Determine if a cluster problem exists
Start here to diagnose your cluster problems.
At times, it may seem that your cluster is not operating correctly. When you think a problem exists, you can use the following to help determine if a problem exists and the nature of the problem.
- Determine if clustering is active on your system.
To determine if cluster resource services are active, look for the two jobs - QCSTCTL and QCSTCRGM - in the list of system jobs. If these jobs are active, then cluster resource services are active. You can use the Work Management function in IBM® Navigator for i or in IBM Navigator for i to View jobs or use the WRKACTJOB (Work with Active Jobs) command to do this. You can also use the DSPCLUINF (Display Cluster Information) command to view status information for the cluster.
- Additional jobs for cluster resource services may also be active. Cluster jobs provides information about how cluster resource services jobs are formatted.
- Determine the cause of a CPFBB26 message.

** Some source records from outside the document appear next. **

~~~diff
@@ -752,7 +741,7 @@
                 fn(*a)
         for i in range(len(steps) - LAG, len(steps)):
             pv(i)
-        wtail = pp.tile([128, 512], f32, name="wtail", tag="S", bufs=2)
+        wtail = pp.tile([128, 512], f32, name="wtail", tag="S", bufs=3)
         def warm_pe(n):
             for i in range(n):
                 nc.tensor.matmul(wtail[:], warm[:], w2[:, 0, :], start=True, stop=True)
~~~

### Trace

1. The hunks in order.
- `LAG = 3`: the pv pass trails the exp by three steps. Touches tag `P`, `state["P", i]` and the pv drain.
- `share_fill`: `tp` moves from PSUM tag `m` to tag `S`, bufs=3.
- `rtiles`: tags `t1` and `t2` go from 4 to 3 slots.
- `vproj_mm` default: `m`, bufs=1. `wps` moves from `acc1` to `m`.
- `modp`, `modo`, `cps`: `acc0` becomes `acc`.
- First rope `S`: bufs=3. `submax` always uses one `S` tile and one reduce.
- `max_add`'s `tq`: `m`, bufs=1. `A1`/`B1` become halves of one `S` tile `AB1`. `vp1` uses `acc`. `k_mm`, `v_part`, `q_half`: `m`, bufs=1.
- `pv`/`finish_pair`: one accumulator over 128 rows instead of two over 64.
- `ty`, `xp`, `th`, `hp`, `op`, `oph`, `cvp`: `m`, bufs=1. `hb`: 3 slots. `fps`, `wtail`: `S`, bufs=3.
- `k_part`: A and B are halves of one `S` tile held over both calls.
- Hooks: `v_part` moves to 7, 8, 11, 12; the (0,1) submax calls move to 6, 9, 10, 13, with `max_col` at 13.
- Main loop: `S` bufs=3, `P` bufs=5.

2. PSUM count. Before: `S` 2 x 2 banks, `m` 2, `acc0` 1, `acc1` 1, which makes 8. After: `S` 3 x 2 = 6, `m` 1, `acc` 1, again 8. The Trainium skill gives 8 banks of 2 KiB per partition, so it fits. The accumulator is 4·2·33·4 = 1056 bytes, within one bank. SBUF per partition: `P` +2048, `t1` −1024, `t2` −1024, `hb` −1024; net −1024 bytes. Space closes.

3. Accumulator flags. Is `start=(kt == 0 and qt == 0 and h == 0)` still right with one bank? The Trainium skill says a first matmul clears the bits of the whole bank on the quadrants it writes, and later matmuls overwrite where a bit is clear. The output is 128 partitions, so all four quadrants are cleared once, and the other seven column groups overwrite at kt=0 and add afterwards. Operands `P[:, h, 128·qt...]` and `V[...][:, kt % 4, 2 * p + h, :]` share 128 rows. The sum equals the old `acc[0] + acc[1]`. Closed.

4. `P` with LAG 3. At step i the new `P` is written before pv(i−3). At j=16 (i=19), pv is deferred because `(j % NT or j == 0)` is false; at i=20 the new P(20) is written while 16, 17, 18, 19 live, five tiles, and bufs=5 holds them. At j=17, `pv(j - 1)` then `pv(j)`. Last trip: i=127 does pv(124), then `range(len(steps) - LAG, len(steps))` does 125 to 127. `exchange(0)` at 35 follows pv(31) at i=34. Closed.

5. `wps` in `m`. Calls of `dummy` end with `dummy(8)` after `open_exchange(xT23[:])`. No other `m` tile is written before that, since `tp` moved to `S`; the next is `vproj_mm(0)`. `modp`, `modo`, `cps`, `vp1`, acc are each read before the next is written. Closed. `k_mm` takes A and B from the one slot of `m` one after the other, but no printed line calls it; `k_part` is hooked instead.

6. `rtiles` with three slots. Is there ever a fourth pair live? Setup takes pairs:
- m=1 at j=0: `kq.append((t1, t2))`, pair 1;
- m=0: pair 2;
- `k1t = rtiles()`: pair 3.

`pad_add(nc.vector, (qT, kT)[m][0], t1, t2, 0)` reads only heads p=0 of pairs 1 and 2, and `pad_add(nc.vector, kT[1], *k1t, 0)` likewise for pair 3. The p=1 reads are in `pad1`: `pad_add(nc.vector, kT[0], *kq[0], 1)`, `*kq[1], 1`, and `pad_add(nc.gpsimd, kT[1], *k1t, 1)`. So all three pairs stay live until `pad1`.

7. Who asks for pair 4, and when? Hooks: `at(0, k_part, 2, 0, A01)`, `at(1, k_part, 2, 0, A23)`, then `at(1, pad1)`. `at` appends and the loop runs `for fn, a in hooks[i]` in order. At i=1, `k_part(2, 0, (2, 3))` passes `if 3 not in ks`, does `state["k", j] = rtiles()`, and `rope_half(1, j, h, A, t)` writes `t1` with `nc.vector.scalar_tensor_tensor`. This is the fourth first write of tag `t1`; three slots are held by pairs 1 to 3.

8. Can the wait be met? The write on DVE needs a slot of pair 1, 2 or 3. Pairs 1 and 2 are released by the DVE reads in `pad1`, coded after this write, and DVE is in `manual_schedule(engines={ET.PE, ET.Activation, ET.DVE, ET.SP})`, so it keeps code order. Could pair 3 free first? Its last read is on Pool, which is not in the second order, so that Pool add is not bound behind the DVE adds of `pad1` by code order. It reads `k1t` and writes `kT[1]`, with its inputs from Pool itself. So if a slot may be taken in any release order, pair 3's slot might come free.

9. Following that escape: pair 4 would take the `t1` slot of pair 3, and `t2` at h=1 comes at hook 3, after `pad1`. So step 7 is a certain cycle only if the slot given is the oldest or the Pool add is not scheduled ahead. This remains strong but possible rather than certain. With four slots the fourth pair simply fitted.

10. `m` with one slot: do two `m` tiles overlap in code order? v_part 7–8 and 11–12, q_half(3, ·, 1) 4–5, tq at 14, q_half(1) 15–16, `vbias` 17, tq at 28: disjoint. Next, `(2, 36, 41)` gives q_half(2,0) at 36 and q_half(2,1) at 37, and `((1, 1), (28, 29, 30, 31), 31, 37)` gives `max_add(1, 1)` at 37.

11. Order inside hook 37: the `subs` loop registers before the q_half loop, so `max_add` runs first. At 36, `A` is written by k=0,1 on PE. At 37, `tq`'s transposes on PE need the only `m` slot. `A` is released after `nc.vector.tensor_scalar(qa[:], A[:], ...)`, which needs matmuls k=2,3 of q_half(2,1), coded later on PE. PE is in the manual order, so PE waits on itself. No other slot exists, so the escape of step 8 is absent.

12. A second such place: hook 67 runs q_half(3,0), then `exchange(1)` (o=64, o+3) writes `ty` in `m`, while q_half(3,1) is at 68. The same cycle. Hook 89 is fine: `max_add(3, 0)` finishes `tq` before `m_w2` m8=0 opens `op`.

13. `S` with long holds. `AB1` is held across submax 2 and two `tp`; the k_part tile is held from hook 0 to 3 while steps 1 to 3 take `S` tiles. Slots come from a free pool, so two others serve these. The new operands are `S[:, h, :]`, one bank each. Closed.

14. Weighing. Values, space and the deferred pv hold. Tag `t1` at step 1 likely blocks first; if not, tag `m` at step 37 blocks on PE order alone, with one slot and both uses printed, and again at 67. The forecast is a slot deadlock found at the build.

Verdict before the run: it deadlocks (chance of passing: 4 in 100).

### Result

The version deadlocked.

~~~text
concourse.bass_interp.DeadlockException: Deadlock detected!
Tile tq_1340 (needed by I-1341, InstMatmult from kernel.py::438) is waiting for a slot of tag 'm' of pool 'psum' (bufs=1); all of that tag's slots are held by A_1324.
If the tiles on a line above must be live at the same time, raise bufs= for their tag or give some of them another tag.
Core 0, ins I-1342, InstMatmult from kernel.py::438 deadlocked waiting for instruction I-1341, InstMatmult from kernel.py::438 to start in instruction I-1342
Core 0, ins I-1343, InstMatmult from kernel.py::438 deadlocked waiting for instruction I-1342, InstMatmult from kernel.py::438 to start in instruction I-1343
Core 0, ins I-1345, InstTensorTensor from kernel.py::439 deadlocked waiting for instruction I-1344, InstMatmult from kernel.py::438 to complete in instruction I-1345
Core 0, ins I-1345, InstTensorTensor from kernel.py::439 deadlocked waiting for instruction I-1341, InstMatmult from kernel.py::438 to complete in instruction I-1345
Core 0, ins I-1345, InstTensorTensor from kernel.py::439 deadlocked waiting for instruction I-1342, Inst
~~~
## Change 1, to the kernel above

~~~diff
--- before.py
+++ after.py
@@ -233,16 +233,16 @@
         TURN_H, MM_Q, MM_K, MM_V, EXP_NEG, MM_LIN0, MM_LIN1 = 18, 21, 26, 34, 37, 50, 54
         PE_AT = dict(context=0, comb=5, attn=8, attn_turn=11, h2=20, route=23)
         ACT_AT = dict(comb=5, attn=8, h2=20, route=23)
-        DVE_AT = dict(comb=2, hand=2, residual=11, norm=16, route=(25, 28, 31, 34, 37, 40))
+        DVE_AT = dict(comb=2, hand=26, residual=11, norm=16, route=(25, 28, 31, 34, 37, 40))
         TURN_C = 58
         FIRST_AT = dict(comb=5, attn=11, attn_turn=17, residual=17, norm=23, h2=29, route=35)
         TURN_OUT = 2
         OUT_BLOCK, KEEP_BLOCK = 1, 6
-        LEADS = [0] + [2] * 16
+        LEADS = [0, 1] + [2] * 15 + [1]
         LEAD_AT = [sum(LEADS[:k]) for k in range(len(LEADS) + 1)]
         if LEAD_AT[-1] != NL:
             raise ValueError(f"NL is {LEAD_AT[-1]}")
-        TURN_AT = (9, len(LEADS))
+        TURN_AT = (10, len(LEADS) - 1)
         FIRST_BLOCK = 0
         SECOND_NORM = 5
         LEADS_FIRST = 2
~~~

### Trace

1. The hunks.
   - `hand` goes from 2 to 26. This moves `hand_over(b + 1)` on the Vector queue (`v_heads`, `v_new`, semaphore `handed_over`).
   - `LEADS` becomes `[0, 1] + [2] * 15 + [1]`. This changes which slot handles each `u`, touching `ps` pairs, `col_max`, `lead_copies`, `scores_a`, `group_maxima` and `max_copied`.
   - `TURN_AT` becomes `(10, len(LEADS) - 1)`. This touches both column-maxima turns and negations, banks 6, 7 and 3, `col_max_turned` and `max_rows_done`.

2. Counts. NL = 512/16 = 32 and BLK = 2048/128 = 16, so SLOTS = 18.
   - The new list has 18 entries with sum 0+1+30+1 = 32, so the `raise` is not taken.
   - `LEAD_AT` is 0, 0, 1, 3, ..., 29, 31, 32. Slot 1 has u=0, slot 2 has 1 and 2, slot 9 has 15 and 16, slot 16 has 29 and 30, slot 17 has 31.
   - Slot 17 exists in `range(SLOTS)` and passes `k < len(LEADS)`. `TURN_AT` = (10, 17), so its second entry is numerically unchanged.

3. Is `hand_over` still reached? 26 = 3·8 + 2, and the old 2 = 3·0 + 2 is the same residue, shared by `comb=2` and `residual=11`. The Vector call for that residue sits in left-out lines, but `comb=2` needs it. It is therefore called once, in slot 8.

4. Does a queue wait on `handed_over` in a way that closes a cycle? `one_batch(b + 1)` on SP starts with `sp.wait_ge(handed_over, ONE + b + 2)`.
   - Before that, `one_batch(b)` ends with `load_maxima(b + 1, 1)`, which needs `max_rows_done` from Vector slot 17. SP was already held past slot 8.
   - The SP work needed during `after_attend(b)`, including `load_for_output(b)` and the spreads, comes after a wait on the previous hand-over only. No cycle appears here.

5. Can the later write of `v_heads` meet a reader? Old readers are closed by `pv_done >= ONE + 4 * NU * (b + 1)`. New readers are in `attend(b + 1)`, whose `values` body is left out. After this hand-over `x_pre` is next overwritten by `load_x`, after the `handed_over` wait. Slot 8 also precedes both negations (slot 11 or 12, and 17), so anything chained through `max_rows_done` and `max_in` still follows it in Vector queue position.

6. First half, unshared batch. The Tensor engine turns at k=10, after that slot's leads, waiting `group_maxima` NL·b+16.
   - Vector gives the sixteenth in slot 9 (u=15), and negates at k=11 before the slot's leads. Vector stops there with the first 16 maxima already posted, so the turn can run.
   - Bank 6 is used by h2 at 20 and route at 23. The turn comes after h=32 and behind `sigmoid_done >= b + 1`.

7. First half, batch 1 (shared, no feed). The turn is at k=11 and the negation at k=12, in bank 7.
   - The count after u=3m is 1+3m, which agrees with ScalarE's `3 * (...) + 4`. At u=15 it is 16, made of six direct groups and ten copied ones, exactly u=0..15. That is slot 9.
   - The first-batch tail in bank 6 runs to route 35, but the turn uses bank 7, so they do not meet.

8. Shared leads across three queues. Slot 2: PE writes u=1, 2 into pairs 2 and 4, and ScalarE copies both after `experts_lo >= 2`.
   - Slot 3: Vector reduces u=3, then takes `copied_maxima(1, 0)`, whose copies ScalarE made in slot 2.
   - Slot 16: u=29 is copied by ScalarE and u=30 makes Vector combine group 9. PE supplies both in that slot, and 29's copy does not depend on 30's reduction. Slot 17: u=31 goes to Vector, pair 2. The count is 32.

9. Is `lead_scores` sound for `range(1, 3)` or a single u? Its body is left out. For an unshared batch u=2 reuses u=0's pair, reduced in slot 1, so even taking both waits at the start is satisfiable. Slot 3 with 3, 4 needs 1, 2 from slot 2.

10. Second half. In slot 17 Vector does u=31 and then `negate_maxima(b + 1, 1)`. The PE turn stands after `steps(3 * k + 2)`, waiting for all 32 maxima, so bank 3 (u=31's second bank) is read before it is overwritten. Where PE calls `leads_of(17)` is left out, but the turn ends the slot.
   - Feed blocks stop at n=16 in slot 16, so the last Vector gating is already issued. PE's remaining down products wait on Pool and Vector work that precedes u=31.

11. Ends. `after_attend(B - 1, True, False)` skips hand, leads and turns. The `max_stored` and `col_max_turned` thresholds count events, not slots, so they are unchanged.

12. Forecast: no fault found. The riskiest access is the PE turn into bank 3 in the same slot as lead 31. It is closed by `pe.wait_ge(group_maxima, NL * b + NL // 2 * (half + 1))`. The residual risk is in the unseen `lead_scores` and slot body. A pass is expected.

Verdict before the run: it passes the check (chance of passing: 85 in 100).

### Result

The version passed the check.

This error can mean that either the CRG job is not active or the cluster is not active. Use the DSPCLUINF (Display Cluster Information) command to determine if the node is active. If the node is not active, start the cluster node. If it is active, you should also check the CRG to determine whether the CRG has problems.Message . . . . : Cluster Resource Services not active or not responding. Cause . . . . . : Cluster Resource Services is either not active or cannot respond to this request because a resource is unavailable or damaged.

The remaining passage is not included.